(Extracted records)
-- Opening Marker --

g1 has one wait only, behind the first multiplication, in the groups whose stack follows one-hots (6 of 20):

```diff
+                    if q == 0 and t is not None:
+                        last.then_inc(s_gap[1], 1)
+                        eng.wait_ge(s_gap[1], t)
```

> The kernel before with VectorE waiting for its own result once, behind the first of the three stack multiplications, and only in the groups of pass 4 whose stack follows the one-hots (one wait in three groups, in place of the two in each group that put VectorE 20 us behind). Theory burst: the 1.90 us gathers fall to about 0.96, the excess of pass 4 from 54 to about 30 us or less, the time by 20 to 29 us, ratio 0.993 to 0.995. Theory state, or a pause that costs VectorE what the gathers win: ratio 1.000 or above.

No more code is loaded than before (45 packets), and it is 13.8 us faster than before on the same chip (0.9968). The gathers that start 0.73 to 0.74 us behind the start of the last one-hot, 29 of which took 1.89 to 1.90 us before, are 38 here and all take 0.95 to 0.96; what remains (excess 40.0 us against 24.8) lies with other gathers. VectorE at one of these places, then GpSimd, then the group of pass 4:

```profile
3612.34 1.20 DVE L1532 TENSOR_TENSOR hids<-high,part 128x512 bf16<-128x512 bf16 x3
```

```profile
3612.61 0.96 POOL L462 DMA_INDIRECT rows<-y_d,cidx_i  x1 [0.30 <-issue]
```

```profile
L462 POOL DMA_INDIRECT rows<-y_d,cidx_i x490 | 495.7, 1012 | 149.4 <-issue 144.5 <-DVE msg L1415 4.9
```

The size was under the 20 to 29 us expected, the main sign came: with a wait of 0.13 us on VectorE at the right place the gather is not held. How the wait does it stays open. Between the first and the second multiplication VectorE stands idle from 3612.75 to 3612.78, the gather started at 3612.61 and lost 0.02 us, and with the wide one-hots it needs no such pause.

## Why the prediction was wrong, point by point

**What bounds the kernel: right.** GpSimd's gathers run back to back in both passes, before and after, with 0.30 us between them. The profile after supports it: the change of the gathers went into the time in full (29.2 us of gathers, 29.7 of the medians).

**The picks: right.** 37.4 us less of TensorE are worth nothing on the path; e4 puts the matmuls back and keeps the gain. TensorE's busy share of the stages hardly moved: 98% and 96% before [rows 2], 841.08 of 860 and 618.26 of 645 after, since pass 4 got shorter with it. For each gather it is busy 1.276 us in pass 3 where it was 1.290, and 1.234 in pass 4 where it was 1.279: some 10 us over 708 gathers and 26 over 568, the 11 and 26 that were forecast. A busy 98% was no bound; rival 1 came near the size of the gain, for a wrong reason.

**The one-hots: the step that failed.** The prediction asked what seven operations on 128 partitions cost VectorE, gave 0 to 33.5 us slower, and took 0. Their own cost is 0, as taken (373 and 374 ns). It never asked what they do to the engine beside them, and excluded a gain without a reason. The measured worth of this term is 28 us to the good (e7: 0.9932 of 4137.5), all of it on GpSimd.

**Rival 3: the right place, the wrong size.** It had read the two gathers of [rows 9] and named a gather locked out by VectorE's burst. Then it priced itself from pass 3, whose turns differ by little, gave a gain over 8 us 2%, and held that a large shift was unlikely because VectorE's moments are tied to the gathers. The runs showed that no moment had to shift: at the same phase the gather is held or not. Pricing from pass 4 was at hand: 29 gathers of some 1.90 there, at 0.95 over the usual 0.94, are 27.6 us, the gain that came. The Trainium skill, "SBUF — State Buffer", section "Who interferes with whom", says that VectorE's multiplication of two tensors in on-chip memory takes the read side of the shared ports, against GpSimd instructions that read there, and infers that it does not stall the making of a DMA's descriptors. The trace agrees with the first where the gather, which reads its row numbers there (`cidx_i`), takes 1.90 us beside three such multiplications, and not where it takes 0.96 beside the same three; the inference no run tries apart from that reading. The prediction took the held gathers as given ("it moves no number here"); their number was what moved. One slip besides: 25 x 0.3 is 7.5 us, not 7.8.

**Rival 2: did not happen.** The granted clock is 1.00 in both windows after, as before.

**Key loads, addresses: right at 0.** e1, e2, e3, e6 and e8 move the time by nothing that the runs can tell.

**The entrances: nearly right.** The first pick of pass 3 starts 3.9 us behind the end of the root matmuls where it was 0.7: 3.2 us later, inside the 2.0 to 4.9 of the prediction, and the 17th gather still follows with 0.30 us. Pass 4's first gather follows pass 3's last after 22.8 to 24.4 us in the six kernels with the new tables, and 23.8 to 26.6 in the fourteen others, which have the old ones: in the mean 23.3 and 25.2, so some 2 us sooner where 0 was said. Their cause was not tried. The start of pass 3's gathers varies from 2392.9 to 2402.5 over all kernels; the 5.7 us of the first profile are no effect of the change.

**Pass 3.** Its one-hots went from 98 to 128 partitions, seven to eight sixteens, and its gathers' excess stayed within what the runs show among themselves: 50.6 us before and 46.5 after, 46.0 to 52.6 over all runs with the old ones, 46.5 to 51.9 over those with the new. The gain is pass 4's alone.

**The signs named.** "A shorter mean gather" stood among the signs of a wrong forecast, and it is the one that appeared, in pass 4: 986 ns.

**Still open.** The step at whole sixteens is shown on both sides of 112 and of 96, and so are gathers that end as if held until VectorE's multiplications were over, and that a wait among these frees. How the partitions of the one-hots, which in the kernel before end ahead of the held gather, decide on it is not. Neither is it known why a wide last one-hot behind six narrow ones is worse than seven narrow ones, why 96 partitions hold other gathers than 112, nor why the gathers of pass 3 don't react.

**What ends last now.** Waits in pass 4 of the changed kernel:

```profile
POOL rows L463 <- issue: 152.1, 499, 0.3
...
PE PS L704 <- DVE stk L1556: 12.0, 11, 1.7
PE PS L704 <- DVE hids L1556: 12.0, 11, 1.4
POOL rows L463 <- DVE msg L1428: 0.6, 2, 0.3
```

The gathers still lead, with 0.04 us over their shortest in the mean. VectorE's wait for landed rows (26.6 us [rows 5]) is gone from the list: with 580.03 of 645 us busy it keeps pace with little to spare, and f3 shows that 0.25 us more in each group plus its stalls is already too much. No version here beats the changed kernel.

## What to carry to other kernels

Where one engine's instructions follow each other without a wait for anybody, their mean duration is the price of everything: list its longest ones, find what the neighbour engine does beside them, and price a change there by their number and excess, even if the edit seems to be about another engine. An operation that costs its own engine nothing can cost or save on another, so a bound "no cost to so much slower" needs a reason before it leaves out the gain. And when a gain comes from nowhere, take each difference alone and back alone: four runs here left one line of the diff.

-- Closing Marker --
-- Opening Marker --

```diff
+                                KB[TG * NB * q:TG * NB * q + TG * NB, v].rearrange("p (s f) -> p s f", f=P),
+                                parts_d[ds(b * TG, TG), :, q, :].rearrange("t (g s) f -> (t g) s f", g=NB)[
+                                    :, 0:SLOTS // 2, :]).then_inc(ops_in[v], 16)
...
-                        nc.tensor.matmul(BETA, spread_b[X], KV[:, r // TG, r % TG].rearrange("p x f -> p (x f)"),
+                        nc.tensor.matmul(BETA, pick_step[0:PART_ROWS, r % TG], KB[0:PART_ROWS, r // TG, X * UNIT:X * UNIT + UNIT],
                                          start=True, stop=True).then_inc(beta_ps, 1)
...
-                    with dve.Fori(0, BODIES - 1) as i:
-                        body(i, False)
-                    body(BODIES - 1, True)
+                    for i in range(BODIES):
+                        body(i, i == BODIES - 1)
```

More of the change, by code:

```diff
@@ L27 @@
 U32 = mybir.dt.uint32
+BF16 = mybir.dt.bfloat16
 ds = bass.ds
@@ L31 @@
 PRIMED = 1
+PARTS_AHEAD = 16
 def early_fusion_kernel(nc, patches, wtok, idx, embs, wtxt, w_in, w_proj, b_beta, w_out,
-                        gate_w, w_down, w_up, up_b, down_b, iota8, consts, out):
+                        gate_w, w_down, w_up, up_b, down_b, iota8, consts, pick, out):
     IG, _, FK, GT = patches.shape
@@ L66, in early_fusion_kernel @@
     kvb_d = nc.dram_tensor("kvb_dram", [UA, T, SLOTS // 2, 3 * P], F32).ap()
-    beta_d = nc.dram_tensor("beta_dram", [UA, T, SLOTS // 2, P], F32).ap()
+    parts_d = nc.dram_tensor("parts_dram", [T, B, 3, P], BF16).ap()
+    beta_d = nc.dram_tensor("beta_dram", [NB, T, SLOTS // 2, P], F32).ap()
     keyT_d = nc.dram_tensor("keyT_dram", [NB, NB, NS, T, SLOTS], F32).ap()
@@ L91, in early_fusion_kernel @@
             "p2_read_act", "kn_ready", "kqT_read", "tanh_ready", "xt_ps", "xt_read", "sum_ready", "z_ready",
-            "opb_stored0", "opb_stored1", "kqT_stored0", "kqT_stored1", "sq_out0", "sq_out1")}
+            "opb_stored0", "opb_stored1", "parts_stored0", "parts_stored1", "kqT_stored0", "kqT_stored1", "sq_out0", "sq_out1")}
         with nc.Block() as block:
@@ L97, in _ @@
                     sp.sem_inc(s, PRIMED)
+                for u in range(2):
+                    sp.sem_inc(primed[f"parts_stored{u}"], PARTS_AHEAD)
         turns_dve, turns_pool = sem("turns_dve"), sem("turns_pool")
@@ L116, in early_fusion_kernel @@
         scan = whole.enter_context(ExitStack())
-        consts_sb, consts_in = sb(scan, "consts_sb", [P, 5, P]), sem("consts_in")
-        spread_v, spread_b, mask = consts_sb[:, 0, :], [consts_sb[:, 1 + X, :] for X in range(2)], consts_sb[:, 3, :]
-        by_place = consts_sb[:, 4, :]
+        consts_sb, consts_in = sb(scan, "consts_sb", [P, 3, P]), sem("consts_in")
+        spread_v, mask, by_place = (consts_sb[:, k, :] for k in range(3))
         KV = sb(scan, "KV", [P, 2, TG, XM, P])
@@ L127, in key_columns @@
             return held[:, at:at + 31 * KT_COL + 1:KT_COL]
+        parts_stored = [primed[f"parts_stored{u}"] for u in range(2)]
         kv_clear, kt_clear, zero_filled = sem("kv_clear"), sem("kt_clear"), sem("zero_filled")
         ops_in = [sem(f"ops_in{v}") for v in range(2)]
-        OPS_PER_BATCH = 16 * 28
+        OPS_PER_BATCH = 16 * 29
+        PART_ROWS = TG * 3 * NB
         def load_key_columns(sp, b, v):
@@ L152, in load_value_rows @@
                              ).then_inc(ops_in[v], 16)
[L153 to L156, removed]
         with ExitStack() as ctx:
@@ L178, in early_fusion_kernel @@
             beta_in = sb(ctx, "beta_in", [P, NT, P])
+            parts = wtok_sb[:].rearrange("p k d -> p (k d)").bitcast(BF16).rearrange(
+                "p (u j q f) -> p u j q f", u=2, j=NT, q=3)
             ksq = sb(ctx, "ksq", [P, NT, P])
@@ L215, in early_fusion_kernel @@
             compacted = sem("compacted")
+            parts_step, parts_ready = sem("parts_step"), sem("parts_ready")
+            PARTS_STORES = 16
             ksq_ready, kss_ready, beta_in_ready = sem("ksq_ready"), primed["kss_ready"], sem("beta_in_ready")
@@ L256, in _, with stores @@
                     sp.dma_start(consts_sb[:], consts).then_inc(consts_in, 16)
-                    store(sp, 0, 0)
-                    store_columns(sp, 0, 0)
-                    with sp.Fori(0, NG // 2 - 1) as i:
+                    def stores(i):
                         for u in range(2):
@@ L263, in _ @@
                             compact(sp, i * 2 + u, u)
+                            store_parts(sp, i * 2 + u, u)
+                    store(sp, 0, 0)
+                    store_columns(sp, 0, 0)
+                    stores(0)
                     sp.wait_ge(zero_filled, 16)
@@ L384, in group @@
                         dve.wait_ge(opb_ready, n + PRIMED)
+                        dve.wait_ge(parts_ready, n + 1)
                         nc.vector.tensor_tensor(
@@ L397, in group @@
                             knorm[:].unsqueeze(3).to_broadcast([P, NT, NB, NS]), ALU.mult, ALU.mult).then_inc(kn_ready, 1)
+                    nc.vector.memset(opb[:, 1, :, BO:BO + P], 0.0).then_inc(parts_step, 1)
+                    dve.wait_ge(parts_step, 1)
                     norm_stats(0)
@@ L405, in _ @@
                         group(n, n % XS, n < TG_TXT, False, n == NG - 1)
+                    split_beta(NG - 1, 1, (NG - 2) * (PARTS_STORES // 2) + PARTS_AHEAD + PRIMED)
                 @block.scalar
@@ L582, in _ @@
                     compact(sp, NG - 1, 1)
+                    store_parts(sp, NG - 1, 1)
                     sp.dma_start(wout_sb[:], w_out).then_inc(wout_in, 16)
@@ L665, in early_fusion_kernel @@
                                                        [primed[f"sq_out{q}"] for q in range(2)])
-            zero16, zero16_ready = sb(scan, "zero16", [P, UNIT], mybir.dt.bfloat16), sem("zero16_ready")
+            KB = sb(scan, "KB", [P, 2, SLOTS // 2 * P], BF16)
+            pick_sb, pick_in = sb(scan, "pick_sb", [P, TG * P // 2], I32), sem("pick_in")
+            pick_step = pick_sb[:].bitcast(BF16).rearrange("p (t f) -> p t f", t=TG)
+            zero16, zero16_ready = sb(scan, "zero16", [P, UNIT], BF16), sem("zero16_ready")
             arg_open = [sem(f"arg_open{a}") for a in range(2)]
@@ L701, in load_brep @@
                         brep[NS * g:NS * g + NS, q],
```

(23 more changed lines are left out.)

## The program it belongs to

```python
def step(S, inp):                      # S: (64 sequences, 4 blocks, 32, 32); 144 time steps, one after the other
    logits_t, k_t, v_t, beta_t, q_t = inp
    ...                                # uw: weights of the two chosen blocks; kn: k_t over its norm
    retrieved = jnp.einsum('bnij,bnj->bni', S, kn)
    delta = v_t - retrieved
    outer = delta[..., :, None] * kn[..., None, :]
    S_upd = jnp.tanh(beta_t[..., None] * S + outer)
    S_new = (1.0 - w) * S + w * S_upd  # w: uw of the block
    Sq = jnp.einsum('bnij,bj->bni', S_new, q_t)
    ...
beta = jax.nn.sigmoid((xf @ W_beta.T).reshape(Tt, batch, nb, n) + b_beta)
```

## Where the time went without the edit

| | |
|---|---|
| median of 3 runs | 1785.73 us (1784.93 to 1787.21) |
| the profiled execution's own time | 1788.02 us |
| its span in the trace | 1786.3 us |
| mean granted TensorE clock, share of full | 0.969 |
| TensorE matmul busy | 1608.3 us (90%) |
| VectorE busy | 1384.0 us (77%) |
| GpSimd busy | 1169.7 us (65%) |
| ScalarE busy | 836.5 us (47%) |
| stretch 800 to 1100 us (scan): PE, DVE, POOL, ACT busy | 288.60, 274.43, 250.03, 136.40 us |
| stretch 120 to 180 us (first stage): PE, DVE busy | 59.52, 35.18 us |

-- Closing Marker --

:: PROBLEM TO SOLVE ::
The answer should be nothing but the number of lines in this data that include "ExitStack".

:: OUTPUT OF THE TASK ::
2